Ivailo Marinov

Medal record

Representing Bulgaria

Men's Boxing

Olympic Games

World Amateur Championships

European Amateur Championships

World Cup

= Ivailo Marinov =

Bulgarian boxer (born 1960)

Ivailo Marinov (Ивайло Маринов; born 13 July 1960 in Varna, also known as Ismail Mustafov, Ismail Huseinov or Ivailo Khristov) is a Bulgarian boxer of Muslim Romani ancestry, who won the bronze medal at the 1980 Summer Olympics in light flyweight, and the gold medal in the same category at the 1988 Summer Olympics

==Amateur career==
Besides his Olympics results, Marinov also won the gold medal at the World Championship in 1982.

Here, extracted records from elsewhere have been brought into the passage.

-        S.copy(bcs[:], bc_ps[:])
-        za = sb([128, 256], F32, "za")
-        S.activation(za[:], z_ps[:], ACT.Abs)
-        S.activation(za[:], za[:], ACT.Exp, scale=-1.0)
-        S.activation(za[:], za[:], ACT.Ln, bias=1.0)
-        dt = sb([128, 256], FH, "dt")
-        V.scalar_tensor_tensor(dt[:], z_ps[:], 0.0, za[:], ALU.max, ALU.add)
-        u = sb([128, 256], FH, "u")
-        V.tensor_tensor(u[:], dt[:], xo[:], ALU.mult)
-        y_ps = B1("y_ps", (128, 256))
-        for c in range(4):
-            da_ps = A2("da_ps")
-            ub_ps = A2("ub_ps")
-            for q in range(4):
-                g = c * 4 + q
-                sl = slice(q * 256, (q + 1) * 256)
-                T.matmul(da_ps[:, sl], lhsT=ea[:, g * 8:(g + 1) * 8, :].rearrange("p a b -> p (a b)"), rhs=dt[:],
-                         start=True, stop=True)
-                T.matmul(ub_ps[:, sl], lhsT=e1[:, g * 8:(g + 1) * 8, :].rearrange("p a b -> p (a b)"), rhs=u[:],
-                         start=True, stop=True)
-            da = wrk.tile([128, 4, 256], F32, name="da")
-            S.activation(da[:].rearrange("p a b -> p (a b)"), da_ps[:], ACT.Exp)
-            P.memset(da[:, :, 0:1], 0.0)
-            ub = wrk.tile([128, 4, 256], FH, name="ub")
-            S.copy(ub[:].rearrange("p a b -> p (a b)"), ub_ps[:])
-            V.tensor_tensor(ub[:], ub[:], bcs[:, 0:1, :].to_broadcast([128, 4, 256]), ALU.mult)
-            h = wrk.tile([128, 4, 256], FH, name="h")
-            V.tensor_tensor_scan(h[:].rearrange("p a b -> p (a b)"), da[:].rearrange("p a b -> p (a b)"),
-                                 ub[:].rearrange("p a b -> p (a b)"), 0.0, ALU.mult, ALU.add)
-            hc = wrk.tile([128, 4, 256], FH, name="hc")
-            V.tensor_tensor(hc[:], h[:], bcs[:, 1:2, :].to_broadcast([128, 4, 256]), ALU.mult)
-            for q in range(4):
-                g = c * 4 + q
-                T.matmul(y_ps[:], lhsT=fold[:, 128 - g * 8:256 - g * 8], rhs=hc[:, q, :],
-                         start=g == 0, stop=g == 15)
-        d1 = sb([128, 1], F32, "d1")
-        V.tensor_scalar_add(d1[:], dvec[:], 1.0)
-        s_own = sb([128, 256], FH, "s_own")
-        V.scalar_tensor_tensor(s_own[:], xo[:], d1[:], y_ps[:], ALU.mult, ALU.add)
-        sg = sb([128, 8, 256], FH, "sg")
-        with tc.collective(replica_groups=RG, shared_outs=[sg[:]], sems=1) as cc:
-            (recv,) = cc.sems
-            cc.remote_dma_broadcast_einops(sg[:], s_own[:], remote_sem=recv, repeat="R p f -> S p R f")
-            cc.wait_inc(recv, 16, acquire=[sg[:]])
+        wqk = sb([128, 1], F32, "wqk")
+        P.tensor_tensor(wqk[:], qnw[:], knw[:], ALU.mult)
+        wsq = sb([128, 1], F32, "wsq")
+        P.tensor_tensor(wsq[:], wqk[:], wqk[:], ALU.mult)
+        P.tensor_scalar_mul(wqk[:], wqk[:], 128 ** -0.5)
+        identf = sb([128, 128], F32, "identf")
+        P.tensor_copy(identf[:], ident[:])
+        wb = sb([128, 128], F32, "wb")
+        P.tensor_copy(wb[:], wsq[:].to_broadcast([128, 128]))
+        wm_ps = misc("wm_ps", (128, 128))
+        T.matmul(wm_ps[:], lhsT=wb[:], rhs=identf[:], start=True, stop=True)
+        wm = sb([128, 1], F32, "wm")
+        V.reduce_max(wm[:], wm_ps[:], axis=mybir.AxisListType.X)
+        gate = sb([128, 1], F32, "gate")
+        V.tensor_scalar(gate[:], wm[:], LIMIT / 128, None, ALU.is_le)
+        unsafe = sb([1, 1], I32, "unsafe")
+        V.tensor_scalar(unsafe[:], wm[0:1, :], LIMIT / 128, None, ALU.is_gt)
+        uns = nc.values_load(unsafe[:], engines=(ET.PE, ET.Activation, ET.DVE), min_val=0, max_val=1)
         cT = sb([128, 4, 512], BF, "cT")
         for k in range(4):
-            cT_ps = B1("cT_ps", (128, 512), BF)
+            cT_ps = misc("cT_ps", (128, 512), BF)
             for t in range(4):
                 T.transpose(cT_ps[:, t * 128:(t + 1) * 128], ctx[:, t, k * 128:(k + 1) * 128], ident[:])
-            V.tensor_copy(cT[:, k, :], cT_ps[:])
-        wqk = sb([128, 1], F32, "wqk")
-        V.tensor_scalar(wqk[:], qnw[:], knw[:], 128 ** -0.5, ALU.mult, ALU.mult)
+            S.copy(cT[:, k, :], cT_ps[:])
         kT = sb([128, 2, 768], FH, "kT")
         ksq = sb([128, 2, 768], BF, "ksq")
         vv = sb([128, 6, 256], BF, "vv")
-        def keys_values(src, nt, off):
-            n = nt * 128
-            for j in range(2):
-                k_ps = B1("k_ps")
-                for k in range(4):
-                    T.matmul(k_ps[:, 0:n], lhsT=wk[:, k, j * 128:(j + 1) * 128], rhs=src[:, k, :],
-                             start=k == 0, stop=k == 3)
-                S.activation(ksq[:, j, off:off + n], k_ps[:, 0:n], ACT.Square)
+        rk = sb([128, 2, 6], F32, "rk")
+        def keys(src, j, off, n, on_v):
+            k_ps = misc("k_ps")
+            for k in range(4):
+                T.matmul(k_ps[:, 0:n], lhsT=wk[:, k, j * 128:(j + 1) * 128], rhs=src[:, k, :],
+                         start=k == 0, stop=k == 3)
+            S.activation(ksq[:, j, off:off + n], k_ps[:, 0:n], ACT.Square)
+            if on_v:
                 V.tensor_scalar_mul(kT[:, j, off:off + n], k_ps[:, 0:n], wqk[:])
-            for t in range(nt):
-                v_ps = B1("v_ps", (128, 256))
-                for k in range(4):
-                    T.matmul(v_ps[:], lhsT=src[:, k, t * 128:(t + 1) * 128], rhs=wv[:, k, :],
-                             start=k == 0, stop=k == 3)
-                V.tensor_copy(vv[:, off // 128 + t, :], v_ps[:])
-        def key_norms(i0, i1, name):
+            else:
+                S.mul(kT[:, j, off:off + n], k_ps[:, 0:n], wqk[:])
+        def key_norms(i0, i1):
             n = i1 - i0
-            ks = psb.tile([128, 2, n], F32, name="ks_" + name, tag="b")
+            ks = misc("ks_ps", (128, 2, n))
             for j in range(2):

Marinov also won four gold medals in the European Boxing Championships in 1981, 1983, 1989 and 1991 and a silver medal in 1985.

==1980 Olympic results==
Below is the record of Ivailo Marinov, a Bulgarian light flyweight boxer who competed at the 1980 Moscow Olympics:

- Round of 32: bye
- Round of 16: Defeated Gerard Hawkins (Ireland) by decision, 5-0
- Quarterfinal: Defeated Ahmed Siad (Algeria) by decision, 5-0
- Semifinal: Lost to Hipolito Ramos (Cuba) by decision, 1-4 (was awarded bronze medal)

==1988 Olympic results==
Below is the record of Ivailo Marinov, a Bulgarian light flyweight boxer who competed at the 1988 Seoul, Olympics:

- Round of 64: bye
- Round of 32: Defeated Mark Epton (Great Britain) by decision, 5-0
- Round of 16: Defeated Henry Martínez (El Salvador) by decision, 5-0
- Quarterfinal: Defeated Alexander Mahmutov (Soviet Union) by decision, 5-0
- Semifinal: Defeated Leopoldo Serantes (Philippines) by decision, 5-0
- Final: Defeated Michael Carbajal (United States) by decision, 5-0 (won gold medal)

==Honors==
He was picked as Bulgaria's No. 1 Boxer of the 20th Century in a survey conducted by the Bulgarian Association of Boxing Journalists.